Tracteurs et taxis

Envie de ronchonner, en ce lundi de Paques sans circonflexe ? la presse française nous tend bien des perches. A commencer par notre Allègre ex-ministre, pourfendeur de mammouth – il avait bien raison, mais tout seul. Il est parti sur les tracteurs, maintenant. Et d’un autre coté avec un accent circonflexe, M. Copé, grand chef chez les sarkoziens et à l’UMP, nous déclare « les réformes, c’est maintenant ou jamais ».

Réformer avec un tracteur… et des Français qui n’ont pas envie qu’on les réforme : réformez qui vous voulez, mais pas nous ! clament les taxieurs, les avoués, les coiffeurs, les marins-pécheurs (circonflexe), les aiguilleurs du ciel, les cheminots, les…

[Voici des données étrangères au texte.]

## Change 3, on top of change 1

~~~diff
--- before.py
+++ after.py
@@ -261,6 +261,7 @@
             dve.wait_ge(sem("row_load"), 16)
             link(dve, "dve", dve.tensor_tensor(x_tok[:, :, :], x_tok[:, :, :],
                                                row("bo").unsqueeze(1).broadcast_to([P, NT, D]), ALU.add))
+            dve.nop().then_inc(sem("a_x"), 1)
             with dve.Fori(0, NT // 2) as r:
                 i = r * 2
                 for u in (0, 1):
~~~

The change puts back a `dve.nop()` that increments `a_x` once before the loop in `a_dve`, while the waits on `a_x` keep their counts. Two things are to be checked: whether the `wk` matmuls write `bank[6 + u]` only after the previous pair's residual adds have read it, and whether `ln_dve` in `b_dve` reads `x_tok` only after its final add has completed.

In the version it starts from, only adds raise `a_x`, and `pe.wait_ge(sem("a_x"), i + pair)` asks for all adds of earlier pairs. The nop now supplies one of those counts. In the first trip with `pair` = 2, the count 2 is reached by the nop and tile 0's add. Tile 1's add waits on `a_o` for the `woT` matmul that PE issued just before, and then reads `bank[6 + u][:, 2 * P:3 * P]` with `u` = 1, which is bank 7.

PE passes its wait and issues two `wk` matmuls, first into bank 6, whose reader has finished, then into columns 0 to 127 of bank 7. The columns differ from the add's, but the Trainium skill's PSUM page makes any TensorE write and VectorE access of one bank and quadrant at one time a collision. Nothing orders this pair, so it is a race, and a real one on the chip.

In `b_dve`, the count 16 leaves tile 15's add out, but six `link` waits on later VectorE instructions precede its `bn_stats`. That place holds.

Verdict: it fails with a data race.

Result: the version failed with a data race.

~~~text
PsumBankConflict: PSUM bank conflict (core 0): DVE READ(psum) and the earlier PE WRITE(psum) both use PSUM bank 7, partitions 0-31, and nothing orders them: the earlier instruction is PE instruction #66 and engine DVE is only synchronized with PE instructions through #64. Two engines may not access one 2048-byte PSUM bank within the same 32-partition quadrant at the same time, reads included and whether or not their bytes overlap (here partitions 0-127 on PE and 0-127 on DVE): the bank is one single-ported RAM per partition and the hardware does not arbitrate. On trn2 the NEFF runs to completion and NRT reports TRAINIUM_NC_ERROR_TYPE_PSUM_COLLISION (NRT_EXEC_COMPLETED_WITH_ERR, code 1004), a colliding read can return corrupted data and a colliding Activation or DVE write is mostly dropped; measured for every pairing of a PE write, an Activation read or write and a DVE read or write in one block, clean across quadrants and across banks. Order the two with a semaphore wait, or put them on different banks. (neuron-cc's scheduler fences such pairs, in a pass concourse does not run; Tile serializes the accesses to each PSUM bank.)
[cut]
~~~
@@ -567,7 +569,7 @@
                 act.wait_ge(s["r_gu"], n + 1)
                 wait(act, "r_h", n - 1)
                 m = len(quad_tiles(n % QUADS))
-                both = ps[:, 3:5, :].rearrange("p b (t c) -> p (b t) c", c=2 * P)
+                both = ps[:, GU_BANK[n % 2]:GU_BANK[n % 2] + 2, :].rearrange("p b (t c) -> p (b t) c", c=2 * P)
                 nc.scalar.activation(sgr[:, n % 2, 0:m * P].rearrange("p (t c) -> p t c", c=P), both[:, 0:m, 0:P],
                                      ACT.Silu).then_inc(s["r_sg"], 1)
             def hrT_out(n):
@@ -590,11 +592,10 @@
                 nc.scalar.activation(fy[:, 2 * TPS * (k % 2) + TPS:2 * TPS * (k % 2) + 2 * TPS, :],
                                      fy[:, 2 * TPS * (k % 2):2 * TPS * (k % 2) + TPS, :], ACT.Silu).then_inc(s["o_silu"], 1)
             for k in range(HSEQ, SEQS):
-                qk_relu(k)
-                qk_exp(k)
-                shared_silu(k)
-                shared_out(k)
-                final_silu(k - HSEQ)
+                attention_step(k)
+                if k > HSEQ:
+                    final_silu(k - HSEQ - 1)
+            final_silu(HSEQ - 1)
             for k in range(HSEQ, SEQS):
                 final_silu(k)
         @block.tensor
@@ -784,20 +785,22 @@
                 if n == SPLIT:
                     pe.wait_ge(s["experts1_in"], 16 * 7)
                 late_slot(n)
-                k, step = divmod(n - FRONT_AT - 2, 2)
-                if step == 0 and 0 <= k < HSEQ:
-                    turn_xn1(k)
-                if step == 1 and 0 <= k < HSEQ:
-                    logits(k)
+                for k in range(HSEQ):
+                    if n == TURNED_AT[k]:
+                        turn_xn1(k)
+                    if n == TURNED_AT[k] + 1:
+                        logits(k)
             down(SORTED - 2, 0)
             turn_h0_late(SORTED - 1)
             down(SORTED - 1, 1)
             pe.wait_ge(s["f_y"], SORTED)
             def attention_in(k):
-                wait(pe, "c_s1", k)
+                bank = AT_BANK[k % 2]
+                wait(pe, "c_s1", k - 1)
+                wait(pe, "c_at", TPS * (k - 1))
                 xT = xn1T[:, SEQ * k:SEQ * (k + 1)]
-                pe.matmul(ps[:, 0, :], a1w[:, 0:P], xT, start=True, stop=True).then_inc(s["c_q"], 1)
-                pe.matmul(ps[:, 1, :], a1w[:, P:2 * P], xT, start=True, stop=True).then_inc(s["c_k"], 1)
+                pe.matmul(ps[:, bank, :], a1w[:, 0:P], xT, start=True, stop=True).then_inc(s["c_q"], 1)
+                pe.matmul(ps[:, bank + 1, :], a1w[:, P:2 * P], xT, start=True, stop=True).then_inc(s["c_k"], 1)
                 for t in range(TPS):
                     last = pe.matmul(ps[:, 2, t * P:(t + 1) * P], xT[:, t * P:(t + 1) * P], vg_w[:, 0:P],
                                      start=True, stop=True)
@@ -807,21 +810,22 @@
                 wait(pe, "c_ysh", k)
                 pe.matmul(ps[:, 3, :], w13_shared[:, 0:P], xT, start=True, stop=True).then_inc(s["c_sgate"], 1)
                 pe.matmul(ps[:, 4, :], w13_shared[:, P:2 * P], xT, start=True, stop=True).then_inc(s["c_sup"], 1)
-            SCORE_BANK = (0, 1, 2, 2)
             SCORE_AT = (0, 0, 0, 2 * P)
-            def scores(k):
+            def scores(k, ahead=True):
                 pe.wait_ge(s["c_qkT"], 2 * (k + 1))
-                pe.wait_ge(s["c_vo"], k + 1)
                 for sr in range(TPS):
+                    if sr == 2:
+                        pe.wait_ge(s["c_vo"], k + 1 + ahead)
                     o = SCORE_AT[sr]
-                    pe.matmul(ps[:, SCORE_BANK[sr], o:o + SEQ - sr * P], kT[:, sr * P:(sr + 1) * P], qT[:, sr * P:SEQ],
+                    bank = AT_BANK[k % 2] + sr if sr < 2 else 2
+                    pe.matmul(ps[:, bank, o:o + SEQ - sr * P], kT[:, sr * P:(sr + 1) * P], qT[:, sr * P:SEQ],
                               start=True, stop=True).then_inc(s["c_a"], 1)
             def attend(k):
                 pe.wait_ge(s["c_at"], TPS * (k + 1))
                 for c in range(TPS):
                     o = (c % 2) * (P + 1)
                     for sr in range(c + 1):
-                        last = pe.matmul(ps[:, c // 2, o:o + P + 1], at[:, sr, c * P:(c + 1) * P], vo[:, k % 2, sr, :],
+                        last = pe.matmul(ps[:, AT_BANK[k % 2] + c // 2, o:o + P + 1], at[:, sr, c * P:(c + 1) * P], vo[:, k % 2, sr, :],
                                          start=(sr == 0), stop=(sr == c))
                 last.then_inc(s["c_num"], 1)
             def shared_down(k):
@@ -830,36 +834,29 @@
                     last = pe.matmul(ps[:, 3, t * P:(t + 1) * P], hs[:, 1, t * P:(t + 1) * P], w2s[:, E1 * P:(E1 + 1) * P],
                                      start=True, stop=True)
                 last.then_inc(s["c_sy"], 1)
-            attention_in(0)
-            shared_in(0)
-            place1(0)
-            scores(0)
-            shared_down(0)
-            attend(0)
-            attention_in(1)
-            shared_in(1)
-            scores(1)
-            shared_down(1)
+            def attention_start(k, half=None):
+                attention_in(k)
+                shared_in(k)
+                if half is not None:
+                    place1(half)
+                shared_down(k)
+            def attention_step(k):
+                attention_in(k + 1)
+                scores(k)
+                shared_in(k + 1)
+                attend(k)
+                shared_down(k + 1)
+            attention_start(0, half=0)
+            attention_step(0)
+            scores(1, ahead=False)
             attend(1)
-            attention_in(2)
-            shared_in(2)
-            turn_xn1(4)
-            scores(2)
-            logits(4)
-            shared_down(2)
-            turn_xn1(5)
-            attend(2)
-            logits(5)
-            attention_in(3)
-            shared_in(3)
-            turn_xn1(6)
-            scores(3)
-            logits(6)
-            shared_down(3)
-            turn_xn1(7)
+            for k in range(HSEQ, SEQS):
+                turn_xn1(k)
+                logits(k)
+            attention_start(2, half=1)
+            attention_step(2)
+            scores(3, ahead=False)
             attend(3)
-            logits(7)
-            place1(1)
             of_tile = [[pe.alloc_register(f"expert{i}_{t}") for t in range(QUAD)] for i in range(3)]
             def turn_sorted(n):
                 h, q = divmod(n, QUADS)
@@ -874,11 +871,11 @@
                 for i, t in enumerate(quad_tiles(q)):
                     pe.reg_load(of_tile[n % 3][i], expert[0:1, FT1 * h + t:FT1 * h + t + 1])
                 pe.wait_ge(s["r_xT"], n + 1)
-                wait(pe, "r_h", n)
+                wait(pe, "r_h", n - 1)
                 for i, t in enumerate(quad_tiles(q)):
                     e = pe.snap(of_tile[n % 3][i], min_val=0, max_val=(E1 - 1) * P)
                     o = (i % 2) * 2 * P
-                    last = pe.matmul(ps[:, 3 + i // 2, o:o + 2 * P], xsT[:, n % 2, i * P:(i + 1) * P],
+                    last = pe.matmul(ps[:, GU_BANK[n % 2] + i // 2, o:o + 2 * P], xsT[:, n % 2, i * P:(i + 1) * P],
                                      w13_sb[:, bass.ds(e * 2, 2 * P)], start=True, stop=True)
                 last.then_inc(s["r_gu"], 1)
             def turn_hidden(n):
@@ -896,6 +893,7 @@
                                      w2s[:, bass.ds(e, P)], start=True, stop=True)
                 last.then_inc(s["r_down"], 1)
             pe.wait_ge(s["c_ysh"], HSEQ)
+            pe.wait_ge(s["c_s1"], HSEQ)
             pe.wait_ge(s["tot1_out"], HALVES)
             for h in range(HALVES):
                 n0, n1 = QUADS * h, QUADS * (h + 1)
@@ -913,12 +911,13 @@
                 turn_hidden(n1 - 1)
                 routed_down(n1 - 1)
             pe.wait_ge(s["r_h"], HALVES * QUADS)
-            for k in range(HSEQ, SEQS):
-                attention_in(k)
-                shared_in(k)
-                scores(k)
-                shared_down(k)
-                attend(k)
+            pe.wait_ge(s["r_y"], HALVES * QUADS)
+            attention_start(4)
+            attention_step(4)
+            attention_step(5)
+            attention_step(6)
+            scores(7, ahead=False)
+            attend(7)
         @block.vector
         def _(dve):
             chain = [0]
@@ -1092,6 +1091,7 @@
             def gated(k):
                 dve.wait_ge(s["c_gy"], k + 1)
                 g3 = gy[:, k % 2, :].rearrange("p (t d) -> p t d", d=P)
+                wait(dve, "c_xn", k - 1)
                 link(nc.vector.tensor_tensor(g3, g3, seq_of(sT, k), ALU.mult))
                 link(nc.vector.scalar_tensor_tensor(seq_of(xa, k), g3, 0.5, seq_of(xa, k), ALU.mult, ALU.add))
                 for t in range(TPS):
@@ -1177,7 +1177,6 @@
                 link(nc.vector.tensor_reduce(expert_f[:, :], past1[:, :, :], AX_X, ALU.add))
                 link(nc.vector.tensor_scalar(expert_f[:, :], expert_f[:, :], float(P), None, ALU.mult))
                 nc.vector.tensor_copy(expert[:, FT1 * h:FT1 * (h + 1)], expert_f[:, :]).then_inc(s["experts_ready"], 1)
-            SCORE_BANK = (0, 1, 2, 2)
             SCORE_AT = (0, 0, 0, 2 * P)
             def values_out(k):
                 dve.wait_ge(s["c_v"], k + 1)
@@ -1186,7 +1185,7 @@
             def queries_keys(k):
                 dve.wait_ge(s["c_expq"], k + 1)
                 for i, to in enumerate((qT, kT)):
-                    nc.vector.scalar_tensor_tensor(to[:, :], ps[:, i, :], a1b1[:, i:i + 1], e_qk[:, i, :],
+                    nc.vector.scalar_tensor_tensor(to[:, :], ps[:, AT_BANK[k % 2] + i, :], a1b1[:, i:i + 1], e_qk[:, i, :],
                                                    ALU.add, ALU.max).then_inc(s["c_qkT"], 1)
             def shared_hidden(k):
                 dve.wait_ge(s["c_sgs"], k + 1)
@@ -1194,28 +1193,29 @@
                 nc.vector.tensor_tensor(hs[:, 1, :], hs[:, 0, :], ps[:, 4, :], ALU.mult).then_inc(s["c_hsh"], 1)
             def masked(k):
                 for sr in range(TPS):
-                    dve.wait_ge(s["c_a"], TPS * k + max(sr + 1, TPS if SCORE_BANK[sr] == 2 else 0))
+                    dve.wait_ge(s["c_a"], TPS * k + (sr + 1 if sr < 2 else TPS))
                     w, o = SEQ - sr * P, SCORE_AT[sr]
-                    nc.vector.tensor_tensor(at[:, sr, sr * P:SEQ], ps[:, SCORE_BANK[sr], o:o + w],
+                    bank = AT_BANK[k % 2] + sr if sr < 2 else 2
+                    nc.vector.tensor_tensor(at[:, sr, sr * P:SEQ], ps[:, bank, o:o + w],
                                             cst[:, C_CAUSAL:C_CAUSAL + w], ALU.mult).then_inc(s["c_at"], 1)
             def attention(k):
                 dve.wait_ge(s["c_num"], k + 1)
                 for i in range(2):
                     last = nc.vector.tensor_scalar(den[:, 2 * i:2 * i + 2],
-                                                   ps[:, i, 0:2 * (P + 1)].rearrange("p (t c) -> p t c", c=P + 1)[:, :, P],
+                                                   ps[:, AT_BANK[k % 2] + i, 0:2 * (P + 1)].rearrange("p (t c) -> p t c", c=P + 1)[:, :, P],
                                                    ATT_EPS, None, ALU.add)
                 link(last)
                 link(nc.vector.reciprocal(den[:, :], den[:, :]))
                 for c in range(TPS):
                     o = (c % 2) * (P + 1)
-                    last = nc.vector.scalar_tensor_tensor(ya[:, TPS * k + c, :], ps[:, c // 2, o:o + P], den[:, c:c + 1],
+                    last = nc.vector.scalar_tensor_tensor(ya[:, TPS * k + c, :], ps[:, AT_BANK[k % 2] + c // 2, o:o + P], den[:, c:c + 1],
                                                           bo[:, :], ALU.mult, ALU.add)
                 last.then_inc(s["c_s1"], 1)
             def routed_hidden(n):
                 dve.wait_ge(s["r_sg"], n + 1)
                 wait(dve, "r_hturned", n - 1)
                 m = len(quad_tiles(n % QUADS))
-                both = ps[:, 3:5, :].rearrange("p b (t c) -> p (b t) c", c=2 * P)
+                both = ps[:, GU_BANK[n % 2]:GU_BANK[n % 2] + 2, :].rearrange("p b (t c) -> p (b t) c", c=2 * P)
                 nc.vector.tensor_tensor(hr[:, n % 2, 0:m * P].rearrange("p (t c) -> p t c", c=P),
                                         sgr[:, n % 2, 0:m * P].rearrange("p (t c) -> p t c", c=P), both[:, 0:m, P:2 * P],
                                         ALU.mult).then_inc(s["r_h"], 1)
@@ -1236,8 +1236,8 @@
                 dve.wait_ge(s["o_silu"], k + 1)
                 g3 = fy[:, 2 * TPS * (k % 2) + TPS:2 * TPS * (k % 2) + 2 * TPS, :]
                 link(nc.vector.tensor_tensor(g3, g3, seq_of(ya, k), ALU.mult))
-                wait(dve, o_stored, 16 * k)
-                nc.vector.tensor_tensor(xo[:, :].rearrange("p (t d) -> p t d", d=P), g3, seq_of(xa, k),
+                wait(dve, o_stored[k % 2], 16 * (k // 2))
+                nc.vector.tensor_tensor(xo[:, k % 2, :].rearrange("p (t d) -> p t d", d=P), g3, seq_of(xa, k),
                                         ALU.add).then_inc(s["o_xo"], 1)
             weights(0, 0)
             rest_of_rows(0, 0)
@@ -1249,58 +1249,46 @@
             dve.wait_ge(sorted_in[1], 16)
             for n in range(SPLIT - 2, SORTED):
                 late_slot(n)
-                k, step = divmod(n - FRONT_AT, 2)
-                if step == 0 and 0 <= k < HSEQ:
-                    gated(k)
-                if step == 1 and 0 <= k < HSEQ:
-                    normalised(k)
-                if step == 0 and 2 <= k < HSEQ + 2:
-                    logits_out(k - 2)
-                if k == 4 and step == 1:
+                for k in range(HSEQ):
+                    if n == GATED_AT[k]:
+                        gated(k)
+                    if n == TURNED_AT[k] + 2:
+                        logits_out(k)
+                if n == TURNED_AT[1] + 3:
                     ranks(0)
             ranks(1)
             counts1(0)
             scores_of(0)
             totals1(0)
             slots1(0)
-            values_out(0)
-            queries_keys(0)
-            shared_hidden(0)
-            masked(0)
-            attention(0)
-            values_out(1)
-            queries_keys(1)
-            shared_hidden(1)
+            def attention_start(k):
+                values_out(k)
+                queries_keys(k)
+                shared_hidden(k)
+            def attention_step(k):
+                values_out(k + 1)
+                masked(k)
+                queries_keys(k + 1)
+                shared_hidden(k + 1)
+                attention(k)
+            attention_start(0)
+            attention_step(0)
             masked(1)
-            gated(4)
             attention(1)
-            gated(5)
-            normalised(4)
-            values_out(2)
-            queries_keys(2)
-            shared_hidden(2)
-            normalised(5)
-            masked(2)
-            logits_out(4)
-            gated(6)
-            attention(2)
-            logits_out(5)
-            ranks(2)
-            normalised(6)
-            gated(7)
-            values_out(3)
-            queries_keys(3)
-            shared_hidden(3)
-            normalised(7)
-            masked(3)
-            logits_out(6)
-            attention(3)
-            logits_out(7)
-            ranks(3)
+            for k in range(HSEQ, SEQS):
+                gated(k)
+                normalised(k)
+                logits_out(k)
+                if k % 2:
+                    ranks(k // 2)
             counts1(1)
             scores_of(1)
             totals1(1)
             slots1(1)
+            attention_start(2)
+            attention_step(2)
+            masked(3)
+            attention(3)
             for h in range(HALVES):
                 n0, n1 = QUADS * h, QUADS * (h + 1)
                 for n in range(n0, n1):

Et voilà le problème : comme dans le célèbre tango pour adultes

« Dès que j’avance tu recules,

Comment veux-tu comment veux tu etc… »

… dès, donc, que le gouvernement fait mine de vouloir enfin améliorer le service de taxis – largement améliorable, on le voit tous les jours – ça grogne, ça rouscaille, et hop, courageusement, on remballe le projet aussi sec. On passe à autre chose… tiens, une aciérie qui ferme, on va voir ce qu’on va voir ! et ça papillonne de coup médiatique en coup médiatique, de début de réforme en réformette, sans trop de conviction.

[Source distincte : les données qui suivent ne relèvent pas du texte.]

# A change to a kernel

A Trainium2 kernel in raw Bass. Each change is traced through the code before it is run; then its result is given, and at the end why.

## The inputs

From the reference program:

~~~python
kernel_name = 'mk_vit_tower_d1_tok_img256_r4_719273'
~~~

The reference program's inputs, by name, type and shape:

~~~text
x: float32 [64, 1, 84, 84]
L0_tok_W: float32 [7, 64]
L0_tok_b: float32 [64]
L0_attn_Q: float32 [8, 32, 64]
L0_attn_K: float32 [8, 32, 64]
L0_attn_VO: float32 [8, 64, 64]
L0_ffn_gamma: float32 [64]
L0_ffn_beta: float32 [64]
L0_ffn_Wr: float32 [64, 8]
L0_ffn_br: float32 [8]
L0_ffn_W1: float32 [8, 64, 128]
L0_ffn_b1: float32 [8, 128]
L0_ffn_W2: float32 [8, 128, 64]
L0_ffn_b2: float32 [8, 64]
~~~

Un récent article du Monde, dont je ne saurais trop vous recommander la lecture, pointe très bien du doigt une de nos tares majeures, sinon LA tare qui nous empoisonne la vie , bouffe notre pouvoir d’achat, bref plombe ce pays, en fait un tracteur au fioul archi-taxé et poussif : la concurrence est biaisée, sabotée, étouffée, tuée, la distribution est un noeud de vipères, le commerce est pourri jusqu’à l’os. Entre les marges arrière, la loi Galland, les ententes entre producteurs, entre distributeurs, entre intermédiaires, les marges tout court et bien épaisses que se taillent justement ces intermédiaires… le consommateur trinque et se fait biaiser.

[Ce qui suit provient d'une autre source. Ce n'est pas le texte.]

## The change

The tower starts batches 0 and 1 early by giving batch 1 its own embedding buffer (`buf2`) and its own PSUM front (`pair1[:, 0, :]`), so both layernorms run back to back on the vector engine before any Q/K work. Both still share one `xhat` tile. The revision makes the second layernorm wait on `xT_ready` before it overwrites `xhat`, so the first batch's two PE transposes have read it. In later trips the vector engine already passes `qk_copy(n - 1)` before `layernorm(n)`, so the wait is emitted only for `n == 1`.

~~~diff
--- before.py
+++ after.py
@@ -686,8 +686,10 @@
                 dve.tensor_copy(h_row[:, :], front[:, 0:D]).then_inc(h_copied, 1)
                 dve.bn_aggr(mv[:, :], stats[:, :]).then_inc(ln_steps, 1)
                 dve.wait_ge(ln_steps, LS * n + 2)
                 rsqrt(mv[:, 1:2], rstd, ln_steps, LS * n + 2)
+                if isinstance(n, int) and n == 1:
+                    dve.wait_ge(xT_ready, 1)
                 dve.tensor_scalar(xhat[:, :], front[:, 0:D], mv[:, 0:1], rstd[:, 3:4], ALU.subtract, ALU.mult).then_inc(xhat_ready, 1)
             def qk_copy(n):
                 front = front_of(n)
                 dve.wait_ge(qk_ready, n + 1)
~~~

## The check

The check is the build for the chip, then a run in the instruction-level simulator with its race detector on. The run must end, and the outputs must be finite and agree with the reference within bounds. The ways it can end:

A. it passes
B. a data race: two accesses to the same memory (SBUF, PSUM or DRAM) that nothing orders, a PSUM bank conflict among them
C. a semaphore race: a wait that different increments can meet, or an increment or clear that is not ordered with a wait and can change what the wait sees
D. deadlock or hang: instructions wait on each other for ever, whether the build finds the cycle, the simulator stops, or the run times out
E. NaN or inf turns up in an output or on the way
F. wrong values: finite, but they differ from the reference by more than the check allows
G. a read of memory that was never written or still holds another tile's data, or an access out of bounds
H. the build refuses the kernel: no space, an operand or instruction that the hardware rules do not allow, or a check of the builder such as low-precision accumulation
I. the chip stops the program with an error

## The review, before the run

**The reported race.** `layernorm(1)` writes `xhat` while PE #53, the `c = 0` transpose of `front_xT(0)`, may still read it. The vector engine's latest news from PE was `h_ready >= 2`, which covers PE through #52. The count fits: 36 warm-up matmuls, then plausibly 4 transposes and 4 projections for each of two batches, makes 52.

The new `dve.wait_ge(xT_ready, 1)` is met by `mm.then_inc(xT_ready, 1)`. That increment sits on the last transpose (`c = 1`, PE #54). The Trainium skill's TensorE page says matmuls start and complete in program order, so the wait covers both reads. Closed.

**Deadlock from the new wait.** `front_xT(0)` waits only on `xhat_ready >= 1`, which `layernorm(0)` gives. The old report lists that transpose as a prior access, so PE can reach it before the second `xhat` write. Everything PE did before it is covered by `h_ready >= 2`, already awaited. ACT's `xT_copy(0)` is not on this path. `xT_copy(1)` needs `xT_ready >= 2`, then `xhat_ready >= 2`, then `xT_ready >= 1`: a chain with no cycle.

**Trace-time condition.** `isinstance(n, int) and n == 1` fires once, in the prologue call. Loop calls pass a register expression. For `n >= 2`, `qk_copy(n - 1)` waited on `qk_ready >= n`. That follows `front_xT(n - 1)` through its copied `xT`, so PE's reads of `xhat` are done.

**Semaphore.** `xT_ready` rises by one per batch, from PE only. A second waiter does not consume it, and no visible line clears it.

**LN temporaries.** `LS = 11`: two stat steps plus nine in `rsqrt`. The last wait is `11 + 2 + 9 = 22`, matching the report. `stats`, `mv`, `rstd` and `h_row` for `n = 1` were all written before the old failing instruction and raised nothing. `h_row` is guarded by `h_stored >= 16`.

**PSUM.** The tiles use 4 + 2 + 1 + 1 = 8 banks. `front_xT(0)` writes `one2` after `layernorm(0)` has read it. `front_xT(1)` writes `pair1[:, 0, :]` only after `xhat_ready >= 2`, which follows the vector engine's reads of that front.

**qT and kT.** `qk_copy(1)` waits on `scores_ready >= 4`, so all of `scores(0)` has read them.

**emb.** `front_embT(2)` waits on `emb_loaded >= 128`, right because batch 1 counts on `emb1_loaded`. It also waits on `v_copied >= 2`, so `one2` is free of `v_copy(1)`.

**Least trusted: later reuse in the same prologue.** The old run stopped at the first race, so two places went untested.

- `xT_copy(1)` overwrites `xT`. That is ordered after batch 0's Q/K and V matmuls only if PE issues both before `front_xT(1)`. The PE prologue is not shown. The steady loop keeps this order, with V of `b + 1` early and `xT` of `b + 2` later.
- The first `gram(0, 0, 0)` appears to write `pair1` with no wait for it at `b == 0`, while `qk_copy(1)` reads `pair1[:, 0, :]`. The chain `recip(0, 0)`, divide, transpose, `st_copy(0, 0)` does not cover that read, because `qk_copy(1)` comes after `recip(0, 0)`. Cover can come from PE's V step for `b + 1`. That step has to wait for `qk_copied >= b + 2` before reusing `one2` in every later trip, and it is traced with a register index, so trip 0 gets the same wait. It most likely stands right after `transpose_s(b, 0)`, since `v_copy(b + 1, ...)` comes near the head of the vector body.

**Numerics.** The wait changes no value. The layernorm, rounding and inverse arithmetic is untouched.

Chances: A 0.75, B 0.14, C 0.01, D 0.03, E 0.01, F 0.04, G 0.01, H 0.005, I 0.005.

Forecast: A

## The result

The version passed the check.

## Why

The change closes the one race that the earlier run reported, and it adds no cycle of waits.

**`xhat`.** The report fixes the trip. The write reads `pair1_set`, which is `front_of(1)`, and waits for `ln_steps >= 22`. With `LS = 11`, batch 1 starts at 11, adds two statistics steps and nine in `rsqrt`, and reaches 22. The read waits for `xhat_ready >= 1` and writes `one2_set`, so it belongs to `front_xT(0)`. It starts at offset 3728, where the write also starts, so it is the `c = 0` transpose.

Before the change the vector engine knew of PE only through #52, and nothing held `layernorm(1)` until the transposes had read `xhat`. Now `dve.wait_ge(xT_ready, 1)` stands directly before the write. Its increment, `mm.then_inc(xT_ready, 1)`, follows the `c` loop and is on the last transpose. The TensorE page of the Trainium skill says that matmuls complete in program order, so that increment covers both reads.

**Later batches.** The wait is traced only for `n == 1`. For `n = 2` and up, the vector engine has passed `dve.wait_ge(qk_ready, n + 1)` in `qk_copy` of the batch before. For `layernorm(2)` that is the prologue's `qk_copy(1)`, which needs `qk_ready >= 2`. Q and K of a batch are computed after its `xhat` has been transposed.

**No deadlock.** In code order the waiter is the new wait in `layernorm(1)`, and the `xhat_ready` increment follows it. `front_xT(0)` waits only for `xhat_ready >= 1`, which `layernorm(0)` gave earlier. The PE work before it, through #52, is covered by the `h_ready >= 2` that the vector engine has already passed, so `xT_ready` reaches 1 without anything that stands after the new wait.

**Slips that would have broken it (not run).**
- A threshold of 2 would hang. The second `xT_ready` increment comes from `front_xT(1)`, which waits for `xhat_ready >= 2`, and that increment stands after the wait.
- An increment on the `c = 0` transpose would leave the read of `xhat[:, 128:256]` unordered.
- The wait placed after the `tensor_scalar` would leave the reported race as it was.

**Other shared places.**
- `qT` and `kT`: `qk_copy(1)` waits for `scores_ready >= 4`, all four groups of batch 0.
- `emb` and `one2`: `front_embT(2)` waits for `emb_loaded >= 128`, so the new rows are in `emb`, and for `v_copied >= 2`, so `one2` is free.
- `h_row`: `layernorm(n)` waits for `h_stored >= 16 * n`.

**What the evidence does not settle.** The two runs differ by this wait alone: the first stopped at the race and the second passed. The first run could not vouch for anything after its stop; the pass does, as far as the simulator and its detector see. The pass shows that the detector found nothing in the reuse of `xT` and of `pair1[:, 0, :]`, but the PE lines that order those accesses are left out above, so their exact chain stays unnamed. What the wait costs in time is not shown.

Et ce qui est sinistre, c’est que nous sommes tous des consommateurs ! L’hotelier (circonflexe, merci) qui facture tranquillement 8-9 euros une vague tasse de café au lait, un croissant décongelé, 10 grammes de beurre en micro-pain, autant de confiture en micro-pot, un bout de baguette décongelée itou, va aller ensuite se faire aligner – bien fait, en somme ! – chez Patissier, ou chez Barty, chez Goal, qui vont lui fourguer de l’électro-ménager dont les prix sont les memes (circonflexe) au centime près… ou dont aucune référence ne correspond à celles de leurs concurrents, la Grandt 47-B72CF876-CZ ne se trouvant malheureusement que chez Goal, tandis que chez Barty c’est la 47-B72CF876-BZ, nuance !

Lesquels marchands de machines à laver vont acheter 30 euros le kilo chez leur poissonnier du dos de cabillaud qui a permis à un mareyeur de se sucrer de 10 euros au passage.

Le mareyeur se fait heureusement éponger ses marges par son opérateur télécom, qui lui facture des prestations largement au dessus du prix normal, car avec ses potes – ils se rencontrent souvent, c’est un petit monde – ils se sont mis d’accord sur les tarifs.

Et ainsi de suite, en passant par tout ce qui vient des USA, dont les prix devraient logiquement baisser mais ne baissent pas. Donc, comme disait Coluche, voilà un chantier de réformes qu’il est beau ! beau mais difficile.